My entire immediate family and the vast majority of my extended family is significantly overweight/obese. By contrast, I am mildly to moderately overweight (and I've recently given birth to my fourth child, so I cut myself a little slack). But I take responsibility for my weight. I know that if I don't, I will end up diabetic like my father and two of my three siblings (so far). I have a sibling who favors "convenience foods" when preparing meals and has an incurable Tim Horton's habit. Is it really because we fell into opposite ends of the gene pool, so to speak, that I am a healthier weight? Does that also explain why my children are all of normal weight while my sibling's child is obese?

In Wall-E, the reason given as to why the characters buzz about on floating lounge chairs like giant babies, is that over the generations spent in space, under the effects of diminished gravity, they have experienced bone loss. Even the ACTUAL babies on the ship are rotund and stubby (even for babies, lol). Of course there is some underlying commentary about consumerism and laziness, but I do not think that the main point of the movie was to draw a correllation between obesity and ecological irresponsibility. You will notice, if you watch the movie, that at one point the captain of the ship looks at the portraits of all of the previous captains. The first captain was lean and able-bodied, even though by the point that he presumably took responsibility for the ship the earth had already evidently been all but destroyed by clutter and pollution. Clearly the cause of the ecological devastation was not attributed to obesity. Rather, obesity was the result of the artificial conditions on the ship.

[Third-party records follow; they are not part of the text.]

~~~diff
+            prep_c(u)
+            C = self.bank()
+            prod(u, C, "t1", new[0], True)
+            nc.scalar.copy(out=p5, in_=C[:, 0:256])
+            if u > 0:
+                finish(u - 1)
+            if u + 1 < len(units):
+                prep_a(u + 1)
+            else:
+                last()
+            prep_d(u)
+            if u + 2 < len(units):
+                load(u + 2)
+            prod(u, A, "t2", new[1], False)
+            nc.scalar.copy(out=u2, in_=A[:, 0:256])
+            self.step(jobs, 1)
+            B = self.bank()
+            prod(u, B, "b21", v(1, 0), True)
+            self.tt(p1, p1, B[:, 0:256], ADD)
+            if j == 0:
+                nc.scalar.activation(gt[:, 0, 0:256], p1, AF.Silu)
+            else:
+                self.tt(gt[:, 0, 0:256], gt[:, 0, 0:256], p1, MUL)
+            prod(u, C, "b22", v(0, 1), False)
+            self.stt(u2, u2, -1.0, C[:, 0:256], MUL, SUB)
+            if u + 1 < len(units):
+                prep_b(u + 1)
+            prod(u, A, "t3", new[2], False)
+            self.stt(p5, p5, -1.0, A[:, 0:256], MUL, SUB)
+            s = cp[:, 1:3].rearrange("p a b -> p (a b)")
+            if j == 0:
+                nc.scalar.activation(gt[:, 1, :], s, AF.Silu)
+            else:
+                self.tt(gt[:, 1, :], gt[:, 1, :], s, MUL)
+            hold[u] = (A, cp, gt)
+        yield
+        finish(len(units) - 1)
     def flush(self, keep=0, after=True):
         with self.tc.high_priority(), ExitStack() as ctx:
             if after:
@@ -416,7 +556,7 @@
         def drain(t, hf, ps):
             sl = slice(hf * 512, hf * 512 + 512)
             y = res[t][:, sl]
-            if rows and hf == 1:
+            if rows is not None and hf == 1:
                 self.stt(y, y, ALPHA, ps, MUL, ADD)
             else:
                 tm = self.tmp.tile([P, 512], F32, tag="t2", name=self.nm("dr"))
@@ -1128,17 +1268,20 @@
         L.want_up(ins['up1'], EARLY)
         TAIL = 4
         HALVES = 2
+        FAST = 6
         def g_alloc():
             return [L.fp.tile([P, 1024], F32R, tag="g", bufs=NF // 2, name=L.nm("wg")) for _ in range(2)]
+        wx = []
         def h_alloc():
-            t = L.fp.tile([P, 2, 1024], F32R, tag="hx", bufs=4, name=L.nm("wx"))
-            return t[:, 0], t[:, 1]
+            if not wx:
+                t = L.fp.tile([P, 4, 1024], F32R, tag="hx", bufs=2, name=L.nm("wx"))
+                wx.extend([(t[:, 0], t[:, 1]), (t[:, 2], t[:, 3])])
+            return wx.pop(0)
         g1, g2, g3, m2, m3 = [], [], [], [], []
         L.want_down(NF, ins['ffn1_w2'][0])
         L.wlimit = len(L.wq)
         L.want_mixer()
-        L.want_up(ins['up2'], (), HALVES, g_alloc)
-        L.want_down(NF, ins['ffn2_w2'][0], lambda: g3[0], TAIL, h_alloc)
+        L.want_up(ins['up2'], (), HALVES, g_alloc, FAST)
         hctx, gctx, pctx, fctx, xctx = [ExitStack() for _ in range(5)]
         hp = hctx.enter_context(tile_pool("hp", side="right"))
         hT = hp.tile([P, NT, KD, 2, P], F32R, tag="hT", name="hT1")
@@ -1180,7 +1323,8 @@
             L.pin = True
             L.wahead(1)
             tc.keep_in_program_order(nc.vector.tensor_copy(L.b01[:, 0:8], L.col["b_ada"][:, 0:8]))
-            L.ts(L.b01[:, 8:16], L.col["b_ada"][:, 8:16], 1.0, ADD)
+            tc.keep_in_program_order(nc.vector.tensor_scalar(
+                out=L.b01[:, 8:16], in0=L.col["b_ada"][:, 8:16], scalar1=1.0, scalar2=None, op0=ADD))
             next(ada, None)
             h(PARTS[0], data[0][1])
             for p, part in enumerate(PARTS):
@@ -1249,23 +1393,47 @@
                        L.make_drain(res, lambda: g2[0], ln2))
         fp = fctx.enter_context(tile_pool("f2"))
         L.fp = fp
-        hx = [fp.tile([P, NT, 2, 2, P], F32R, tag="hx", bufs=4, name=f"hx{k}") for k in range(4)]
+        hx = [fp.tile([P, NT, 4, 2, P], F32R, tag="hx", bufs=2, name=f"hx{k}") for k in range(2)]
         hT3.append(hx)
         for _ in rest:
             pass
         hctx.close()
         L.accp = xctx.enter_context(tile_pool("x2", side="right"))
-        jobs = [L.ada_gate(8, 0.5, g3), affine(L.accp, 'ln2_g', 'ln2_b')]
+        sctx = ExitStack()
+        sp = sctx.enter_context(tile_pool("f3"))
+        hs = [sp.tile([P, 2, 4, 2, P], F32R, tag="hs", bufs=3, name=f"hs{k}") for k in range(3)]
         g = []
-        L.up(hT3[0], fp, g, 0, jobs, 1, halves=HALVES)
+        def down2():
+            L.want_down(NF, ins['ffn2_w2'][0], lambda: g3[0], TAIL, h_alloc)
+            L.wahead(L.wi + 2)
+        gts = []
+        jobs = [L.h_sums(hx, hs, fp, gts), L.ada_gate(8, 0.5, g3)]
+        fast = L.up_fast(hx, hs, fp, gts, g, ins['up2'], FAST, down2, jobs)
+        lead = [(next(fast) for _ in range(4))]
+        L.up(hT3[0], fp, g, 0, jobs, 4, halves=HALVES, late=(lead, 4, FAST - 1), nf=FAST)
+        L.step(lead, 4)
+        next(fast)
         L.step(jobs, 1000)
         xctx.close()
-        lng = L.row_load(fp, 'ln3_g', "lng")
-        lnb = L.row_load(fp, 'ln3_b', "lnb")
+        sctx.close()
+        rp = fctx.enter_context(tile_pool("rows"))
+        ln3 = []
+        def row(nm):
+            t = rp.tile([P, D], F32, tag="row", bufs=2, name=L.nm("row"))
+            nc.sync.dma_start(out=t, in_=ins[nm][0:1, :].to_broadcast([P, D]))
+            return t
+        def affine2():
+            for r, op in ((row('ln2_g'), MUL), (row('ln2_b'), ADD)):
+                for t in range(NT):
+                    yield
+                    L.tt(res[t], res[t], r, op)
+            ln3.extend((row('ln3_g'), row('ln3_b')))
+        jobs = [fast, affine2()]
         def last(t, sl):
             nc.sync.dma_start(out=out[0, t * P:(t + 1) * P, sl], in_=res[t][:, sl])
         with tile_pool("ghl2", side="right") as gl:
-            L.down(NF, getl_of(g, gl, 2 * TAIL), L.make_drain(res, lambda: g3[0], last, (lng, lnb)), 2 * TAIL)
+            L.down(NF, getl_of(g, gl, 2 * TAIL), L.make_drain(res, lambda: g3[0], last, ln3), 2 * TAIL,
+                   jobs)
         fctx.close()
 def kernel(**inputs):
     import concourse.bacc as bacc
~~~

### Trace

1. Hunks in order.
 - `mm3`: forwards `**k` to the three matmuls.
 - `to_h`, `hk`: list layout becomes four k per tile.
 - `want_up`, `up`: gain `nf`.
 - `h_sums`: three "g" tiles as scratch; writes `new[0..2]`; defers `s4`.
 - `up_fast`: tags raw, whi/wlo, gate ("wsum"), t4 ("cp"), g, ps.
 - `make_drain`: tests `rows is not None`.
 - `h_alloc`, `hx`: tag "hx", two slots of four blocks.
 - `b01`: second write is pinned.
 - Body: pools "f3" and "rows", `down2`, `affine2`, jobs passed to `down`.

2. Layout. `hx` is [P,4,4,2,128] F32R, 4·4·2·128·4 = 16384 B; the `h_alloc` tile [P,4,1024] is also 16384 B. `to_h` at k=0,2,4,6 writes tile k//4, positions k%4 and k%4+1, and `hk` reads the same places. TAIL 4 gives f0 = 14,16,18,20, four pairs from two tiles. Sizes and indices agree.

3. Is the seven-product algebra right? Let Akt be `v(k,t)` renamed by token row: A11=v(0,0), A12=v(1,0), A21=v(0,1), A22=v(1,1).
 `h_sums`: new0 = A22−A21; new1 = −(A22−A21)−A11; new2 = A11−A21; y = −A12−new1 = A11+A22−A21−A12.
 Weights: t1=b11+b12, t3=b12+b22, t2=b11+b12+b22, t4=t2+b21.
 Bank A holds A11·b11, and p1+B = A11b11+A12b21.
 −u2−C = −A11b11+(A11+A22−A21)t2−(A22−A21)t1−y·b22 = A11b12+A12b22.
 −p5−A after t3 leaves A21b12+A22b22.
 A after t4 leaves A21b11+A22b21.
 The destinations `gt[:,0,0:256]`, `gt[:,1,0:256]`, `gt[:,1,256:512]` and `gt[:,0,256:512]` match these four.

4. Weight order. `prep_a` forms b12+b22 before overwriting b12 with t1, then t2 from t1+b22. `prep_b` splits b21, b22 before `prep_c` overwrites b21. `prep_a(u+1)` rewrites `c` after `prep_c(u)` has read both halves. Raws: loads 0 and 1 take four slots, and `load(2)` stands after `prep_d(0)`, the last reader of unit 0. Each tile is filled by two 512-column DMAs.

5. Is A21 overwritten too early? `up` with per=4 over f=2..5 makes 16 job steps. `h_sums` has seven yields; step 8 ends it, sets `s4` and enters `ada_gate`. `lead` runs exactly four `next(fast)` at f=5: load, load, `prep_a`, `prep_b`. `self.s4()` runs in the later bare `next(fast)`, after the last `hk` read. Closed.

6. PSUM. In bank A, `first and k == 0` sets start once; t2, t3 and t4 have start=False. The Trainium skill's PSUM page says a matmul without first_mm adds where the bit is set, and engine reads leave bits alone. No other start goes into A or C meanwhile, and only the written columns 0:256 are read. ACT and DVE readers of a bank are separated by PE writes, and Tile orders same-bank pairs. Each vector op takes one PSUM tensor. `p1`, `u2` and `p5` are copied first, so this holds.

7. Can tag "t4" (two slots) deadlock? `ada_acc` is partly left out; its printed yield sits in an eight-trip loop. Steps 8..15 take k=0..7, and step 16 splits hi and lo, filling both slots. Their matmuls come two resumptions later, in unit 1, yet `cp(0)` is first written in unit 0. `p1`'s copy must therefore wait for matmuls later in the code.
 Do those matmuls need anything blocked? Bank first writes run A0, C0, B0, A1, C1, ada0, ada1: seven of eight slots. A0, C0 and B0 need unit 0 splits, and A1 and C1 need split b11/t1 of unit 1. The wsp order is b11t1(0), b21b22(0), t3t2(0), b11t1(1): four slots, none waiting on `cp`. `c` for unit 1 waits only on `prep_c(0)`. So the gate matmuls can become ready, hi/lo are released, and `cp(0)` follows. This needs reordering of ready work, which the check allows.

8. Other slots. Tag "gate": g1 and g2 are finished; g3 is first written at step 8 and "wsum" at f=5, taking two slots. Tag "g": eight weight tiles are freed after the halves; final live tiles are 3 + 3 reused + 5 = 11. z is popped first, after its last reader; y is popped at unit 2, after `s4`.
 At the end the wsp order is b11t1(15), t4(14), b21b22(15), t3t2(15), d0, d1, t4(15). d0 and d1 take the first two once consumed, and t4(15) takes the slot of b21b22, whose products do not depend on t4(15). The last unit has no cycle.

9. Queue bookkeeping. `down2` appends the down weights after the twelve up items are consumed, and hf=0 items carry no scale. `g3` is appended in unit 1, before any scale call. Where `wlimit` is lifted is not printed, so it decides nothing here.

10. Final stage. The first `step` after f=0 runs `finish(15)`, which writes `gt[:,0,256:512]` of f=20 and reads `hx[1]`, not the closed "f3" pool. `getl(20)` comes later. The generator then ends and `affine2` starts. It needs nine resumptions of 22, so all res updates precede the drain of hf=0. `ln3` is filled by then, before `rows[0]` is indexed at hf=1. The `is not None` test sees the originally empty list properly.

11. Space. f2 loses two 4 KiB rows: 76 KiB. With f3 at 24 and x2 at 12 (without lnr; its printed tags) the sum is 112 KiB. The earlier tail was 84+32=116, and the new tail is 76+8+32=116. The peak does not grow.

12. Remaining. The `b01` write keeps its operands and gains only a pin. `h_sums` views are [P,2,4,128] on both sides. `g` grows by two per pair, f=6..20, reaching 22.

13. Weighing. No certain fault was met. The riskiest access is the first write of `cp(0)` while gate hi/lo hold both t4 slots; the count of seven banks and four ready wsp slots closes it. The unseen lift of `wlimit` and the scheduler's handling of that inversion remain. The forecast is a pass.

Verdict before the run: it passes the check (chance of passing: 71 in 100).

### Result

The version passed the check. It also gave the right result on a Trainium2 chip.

To blame overweight on genetics and pooh-pooh the notion that we are responsible for how we treat our bodies, is just like blaming pollution, waste, and other ills of consumerism on "society" and forgetting that we belong to that society. In both cases, we contribute either to the problem, or to the solution, with our daily choices. And if that's the underlying message of "Wall-E" (a movie which my children naively thought was about the heroics of a couple of cute little robots, btw), then it's a worthy one.

Bottom line: If you're overweight and would rather find fault with your genetics, your lot in life, or a silly animated feature film than take responsibility for your own choices and live a longer, healthier life, that's your problem. It's certainly the least productive approach, but to each his own.

If you'd rather get over it and do something good for yourself, your kids, or- heck- the world you live in, then by all means, let's get to it!!